BLUEDOT DETECTS COVID-19 The Toronto-based BlueDot became renowned for being among the first to detect the signs of what would later be called SARS-CoV-2, the coronavirus that causes the disease COVID-19.

The company accomplished this by using AI to scour tens of thousands of articles each day in dozens of languages, which led to its system spotting an article about a “pneumonia of unknown cause” on the morning of Dec. 31, 2019.

BlueDot sent out an alert to its clients the same day, nearly a week before the U.S. Centers for Disease Control and Prevention and the World Health Organization issued their own alerts.

In June, Harvard Public Health reported that after BlueDot sent its alert to clients, the company’s customer base grew by 475 per cent.

LEVERAGING AI TO GET AHEAD OF EMERGING ILLNESSES Much has been written about the benefits of AI, namely the speed by which it can help identify an emerging illness and send out those early warning signals.

Khan said he founded BlueDot because he felt there was a need to be able to respond to infectious disease emergencies quickly and precisely, in ways that were not “necessarily possible in the academic arena.”

“We should be leveraging the latest in technology and innovation to get ahead of this problem, which is not just one for Canada, but it’s actually one for the rest of the world,” he said.

But attempting to do so is “anchored in trust and there’s been a lot of erosion of trust in the last several years,” Khan added.

The Organisation for Economic Co-operation and Development in April 2020 said while AI is not a “silver bullet,” policymakers should encourage the sharing of medical, molecular and scientific data to help AI researchers build the tools that could assist the medical community, while also ensuring that AI systems are “trustworthy.”

“Instead of doing manual data analysis, or starting the data labelling, or spending some time to consolidate the data coming from different resources, we have our AI modules that can process the data and generate some insightful information for the decision-makers in the context,” Zahra Shakeri, an assistant professor of health informatics and information visualization at the University of Toronto, told in an interview on Sunday.

‘INTEGRATED MIX OF EXPERTS’ REQUIRED Shakeri, who is also a member of U of T’s Institute for Pandemics and director of the school’s HIVE Lab, added that while AI could help improve the readiness and resiliency of the health-care system, “it cannot be the only tool that we can use to come up with the final conclusion.”

Generative AI models, she said, work by trying to detect relationships between words, not necessarily what is factual.

And while certain text can be flagged to AI as misinformation, not everything will be detected.

One solution could be to have experts from different fields help determine what is true or to make AI models better able to detect misinformation.
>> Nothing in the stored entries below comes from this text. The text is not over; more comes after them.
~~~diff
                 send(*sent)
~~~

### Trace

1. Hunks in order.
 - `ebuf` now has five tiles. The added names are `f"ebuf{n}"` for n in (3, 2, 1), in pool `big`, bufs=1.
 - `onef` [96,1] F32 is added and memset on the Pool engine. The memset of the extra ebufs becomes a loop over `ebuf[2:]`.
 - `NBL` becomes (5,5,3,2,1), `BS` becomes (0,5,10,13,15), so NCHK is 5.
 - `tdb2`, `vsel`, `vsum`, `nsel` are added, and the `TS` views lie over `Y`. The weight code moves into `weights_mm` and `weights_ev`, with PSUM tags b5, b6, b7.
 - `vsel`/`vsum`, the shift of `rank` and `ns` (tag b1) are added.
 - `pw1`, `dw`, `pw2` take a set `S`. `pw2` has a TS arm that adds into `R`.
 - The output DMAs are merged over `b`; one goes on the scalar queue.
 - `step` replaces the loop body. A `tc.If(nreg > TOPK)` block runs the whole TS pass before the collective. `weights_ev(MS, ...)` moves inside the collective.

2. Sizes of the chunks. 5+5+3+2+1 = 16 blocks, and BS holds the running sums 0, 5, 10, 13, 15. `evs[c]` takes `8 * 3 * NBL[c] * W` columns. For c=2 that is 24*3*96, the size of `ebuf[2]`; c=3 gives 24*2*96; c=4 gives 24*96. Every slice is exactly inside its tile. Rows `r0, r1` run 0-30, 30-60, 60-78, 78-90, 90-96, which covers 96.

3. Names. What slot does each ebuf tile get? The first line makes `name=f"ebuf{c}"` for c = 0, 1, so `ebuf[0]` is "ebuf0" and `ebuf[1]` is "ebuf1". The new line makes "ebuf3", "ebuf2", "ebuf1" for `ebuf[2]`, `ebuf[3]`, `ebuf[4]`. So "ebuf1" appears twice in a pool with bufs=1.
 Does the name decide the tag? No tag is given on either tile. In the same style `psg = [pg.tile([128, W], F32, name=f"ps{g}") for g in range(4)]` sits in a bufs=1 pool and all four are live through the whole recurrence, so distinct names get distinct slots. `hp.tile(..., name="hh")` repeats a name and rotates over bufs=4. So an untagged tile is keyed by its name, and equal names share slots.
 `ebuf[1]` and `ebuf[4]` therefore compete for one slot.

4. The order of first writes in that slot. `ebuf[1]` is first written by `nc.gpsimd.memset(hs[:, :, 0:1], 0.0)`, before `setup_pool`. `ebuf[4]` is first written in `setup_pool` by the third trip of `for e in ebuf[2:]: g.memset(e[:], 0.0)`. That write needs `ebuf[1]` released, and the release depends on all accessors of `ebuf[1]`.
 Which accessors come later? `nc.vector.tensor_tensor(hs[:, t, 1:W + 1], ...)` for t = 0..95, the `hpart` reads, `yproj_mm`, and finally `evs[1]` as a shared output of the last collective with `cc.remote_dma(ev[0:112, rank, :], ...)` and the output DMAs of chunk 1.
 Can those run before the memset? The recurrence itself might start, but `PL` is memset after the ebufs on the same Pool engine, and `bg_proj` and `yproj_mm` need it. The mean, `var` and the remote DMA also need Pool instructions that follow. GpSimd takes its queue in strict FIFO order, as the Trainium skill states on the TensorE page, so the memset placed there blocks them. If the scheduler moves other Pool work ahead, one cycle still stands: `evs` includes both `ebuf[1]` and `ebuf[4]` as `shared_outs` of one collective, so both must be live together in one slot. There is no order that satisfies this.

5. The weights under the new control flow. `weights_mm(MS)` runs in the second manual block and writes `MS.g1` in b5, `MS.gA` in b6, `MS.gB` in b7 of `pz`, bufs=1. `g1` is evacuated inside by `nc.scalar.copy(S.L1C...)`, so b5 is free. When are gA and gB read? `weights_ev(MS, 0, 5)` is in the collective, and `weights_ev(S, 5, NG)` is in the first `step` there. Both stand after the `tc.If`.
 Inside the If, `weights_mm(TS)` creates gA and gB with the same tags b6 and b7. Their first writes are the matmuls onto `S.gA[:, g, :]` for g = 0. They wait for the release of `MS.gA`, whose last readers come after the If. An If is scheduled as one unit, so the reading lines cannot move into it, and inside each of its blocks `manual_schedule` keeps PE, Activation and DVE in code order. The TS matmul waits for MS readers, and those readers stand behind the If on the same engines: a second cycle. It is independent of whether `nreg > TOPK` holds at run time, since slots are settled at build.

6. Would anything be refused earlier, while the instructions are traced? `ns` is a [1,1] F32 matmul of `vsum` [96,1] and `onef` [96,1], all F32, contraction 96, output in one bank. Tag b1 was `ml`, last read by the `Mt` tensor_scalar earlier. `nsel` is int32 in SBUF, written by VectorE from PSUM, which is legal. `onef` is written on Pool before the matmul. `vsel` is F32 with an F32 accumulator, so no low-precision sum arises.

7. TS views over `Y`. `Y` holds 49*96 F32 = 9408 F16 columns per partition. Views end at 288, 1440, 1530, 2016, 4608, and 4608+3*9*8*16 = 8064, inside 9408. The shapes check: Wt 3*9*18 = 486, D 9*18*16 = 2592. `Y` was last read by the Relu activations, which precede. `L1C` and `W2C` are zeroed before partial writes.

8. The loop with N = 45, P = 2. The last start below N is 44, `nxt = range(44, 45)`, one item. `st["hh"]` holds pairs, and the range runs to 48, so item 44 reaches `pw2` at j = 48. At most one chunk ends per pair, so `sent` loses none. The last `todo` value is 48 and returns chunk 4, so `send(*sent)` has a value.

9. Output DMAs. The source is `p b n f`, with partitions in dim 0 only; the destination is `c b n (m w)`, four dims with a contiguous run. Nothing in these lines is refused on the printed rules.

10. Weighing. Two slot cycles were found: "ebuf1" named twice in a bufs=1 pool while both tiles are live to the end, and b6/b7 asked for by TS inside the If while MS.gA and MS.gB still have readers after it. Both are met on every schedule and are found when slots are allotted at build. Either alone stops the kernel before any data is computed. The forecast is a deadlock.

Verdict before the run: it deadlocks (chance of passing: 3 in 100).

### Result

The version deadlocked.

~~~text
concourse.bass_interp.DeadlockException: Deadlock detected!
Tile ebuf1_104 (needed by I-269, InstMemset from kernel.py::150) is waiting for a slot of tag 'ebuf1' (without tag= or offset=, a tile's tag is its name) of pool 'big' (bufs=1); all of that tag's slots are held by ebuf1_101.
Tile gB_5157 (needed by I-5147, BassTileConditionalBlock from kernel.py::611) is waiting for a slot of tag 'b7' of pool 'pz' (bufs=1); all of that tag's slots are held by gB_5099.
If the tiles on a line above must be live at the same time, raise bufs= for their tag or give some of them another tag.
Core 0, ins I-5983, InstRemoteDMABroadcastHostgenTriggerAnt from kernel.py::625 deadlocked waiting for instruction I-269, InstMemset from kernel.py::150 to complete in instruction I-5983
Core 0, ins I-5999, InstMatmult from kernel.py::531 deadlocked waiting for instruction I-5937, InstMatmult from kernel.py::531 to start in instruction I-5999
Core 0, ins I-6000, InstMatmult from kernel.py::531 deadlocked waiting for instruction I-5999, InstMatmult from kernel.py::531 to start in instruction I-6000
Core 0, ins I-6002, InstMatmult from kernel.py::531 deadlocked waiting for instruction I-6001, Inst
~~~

Increasing public awareness about the potential harms of the information produced by generative AI could also help.

But Shakeri says more leadership, governance, researchers, policymakers and stakeholders from different sectors need to come together to address the issue, similar to the advent of nuclear power.

“It might sound very straightforward to talk about these concepts, but when it comes to the implementation of the solutions, we really need to have more expertise, more support,” she said.
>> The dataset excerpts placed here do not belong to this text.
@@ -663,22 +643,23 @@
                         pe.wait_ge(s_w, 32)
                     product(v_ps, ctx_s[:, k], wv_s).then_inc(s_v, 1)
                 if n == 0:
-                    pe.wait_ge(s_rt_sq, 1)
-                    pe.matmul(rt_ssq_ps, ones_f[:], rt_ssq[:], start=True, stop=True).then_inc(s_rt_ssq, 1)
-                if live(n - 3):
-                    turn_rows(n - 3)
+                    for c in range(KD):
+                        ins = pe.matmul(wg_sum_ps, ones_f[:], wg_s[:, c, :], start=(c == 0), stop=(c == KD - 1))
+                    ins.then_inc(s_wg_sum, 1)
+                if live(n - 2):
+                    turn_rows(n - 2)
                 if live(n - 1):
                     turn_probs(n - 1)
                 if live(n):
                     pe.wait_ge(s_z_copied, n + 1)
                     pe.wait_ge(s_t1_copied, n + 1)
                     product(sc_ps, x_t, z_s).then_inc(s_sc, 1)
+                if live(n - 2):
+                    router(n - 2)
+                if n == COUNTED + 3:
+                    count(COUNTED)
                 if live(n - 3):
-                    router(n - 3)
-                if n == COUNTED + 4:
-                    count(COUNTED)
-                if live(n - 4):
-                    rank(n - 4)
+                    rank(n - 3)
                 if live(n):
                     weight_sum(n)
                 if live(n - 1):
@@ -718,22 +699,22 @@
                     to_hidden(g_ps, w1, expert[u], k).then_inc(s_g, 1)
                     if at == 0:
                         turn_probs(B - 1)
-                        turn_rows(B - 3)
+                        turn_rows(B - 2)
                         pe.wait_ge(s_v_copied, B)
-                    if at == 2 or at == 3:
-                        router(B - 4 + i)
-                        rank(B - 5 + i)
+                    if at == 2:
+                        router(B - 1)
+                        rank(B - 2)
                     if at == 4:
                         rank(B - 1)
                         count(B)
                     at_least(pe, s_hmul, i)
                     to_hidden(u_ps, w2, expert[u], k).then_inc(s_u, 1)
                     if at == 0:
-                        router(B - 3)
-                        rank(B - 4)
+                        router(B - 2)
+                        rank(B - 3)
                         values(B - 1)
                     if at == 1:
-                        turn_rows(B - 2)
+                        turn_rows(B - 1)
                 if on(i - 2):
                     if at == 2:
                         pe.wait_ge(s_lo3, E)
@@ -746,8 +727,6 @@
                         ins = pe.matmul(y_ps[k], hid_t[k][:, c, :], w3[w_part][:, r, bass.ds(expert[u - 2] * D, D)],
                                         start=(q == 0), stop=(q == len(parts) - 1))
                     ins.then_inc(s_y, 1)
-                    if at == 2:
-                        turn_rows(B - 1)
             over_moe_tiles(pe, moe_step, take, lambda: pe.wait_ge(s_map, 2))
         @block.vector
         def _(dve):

Khan also says we need an “integrated mix of experts who understand the problem.”

“Like myself as a physician, I’m an epidemiologist. We’ve got veterinarians, we have other people in public health sciences and then we’ve got to marry that with the data scientist, machine learning experts and the engineers who will build this whole infrastructure,” he said.

It’s a matter of “not getting caught flat-footed” and preparing now, he added.

“And I don’t think we need to be in panic mode, but we need to use every day well, because the clock’s ticking.”